┏━━

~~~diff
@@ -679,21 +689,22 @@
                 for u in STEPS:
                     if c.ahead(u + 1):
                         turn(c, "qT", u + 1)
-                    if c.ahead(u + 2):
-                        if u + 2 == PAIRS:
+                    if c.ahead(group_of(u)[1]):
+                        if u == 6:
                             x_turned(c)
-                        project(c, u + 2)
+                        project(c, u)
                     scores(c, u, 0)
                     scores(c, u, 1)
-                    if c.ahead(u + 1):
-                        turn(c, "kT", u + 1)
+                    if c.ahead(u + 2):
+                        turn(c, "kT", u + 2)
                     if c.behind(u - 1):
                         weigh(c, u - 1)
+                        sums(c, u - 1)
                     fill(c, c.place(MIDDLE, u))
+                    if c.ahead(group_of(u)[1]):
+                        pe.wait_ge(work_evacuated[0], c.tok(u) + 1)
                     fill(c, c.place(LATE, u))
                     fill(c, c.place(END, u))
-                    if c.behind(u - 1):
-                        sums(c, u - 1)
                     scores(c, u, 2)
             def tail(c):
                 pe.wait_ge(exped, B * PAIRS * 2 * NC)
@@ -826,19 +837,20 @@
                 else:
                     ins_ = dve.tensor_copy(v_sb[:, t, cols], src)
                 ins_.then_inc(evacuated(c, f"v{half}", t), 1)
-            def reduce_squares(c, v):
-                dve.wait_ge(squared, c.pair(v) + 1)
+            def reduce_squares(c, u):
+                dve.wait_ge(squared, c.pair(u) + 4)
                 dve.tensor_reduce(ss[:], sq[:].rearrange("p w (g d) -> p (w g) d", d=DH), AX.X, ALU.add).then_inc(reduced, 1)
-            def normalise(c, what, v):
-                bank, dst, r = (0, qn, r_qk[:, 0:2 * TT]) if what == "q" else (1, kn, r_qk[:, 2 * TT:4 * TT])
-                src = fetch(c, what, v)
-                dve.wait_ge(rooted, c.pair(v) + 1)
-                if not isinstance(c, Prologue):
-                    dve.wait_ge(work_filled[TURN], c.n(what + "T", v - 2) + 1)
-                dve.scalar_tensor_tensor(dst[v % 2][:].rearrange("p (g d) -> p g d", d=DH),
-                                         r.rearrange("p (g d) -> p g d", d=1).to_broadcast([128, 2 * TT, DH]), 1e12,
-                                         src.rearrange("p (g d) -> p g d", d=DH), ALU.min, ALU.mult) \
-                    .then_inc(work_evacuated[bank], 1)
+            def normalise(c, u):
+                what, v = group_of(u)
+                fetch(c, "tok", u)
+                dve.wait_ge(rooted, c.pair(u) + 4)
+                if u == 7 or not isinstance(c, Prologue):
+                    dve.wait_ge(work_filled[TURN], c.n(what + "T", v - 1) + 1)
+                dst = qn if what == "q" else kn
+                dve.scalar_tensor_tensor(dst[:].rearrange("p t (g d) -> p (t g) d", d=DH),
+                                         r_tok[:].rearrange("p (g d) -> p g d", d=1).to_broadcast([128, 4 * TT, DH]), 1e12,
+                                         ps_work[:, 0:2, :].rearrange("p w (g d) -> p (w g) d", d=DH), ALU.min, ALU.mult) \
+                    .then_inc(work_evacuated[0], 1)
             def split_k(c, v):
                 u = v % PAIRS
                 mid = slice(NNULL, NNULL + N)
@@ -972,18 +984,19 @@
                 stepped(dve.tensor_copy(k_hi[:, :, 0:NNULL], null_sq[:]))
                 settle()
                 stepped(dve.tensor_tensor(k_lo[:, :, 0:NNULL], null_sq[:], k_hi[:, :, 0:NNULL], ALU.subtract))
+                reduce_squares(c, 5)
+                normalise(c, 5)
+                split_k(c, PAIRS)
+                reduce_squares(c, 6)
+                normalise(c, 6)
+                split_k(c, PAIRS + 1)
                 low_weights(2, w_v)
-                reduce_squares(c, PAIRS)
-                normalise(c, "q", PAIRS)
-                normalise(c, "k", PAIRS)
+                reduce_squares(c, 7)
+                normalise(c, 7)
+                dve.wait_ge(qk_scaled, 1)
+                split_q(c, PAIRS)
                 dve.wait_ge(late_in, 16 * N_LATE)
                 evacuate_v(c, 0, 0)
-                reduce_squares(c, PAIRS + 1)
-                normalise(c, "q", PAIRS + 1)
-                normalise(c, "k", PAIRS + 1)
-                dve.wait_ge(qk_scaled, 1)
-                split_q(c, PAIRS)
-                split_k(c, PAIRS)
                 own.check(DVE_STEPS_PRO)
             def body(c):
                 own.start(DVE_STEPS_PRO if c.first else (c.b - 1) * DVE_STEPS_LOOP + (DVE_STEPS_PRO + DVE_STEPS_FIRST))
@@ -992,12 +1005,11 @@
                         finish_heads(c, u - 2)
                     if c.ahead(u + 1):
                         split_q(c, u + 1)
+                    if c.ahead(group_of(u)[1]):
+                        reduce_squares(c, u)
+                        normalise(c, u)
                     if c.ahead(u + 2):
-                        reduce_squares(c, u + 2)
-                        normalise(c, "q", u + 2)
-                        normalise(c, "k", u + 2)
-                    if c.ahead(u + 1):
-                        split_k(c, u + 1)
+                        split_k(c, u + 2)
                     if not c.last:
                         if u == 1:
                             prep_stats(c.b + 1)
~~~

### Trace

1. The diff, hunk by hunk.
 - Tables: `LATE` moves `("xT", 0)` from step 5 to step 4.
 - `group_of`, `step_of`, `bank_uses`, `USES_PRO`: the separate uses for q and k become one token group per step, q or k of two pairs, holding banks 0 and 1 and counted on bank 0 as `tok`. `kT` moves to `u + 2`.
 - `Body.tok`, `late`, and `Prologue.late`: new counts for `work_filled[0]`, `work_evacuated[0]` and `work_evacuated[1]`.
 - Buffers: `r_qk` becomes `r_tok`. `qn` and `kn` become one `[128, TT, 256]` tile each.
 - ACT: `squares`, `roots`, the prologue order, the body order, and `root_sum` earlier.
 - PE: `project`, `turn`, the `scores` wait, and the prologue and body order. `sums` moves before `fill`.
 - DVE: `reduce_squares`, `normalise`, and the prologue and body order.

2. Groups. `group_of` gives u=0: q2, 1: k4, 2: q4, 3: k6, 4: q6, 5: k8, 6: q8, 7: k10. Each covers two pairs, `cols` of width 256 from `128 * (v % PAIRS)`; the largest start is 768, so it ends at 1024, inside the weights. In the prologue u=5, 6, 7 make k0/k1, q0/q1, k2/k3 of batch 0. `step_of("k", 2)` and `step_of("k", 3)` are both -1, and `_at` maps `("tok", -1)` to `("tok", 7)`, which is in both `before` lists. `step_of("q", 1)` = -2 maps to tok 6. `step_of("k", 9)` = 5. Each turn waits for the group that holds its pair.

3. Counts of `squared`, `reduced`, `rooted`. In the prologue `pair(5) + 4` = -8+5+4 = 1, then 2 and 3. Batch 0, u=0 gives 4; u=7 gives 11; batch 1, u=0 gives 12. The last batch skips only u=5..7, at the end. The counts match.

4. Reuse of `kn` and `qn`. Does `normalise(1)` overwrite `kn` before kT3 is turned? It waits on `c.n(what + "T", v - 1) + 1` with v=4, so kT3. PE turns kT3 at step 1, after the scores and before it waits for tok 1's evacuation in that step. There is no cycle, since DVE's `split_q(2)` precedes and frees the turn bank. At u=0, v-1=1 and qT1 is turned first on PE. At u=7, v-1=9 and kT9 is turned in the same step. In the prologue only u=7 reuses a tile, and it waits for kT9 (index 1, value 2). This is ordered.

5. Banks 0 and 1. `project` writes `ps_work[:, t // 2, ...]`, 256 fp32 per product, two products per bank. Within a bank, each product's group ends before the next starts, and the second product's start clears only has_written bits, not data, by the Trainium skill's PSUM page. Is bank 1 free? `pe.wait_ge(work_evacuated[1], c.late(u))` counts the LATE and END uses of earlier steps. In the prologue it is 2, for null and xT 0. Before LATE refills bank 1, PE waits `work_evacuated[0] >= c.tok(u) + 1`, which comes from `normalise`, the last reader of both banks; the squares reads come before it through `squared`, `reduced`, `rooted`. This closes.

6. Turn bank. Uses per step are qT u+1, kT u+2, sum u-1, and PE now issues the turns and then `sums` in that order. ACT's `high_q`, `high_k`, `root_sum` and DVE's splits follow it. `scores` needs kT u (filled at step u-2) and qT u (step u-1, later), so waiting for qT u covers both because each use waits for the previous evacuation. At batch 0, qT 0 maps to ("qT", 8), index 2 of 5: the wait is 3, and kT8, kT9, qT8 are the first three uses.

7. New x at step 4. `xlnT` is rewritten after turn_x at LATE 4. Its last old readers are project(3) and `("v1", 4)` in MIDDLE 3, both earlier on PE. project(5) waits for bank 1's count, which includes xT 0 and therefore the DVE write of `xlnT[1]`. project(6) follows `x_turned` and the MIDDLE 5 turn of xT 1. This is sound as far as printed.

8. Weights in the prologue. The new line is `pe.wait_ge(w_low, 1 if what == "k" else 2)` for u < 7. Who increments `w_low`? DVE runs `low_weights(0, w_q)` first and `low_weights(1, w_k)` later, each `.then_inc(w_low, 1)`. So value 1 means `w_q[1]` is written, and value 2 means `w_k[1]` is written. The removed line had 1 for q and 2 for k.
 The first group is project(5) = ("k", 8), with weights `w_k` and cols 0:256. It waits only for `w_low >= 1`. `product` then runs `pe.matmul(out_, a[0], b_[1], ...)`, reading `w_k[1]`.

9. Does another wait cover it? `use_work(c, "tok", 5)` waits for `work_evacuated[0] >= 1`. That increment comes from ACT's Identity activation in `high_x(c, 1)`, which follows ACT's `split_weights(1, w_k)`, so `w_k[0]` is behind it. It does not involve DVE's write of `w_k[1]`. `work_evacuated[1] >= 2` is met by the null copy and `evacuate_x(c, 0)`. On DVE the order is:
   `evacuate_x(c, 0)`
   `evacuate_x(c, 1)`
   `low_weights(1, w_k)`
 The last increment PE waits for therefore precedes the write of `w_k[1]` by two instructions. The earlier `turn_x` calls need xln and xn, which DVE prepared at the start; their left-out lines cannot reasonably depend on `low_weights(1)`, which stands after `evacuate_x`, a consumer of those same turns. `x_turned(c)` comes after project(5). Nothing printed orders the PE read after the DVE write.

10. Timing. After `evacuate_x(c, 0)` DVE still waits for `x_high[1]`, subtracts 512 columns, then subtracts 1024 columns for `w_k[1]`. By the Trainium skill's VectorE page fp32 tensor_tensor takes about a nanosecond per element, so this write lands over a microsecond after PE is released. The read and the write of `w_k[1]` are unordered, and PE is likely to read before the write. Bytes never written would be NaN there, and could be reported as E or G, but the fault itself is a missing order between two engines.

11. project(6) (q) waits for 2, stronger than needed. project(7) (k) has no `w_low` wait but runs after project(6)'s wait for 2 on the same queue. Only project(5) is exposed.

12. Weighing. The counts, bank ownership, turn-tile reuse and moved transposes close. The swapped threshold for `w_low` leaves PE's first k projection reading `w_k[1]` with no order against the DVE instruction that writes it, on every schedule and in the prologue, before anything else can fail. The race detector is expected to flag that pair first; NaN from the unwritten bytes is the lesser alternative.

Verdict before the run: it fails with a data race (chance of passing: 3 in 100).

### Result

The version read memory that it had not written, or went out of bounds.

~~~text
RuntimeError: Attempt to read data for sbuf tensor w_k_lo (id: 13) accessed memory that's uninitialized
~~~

┗━━

Aim of the task | Find the word "therefore" in the entries, and copy every line it shows up in.

Answer box |
7. New x at step 4. `xlnT` is rewritten after turn_x at LATE 4. Its last old readers are project(3) and `("v1", 4)` in MIDDLE 3, both earlier on PE. project(5) waits for bank 1's count, which includes xT 0 and therefore the DVE write of `xlnT[1]`. project(6) follows `x_turned` and the MIDDLE 5 turn of xT 1. This is sound as far as printed.
 The last increment PE waits for therefore precedes the write of `w_k[1]` by two instructions. The earlier `turn_x` calls need xln and xn, which DVE prepared at the start; their left-out lines cannot reasonably depend on `low_weights(1)`, which stands after `evacuate_x`, a consumer of those same turns. `x_turned(c)` comes after project(5). Nothing printed orders the PE read after the DVE write.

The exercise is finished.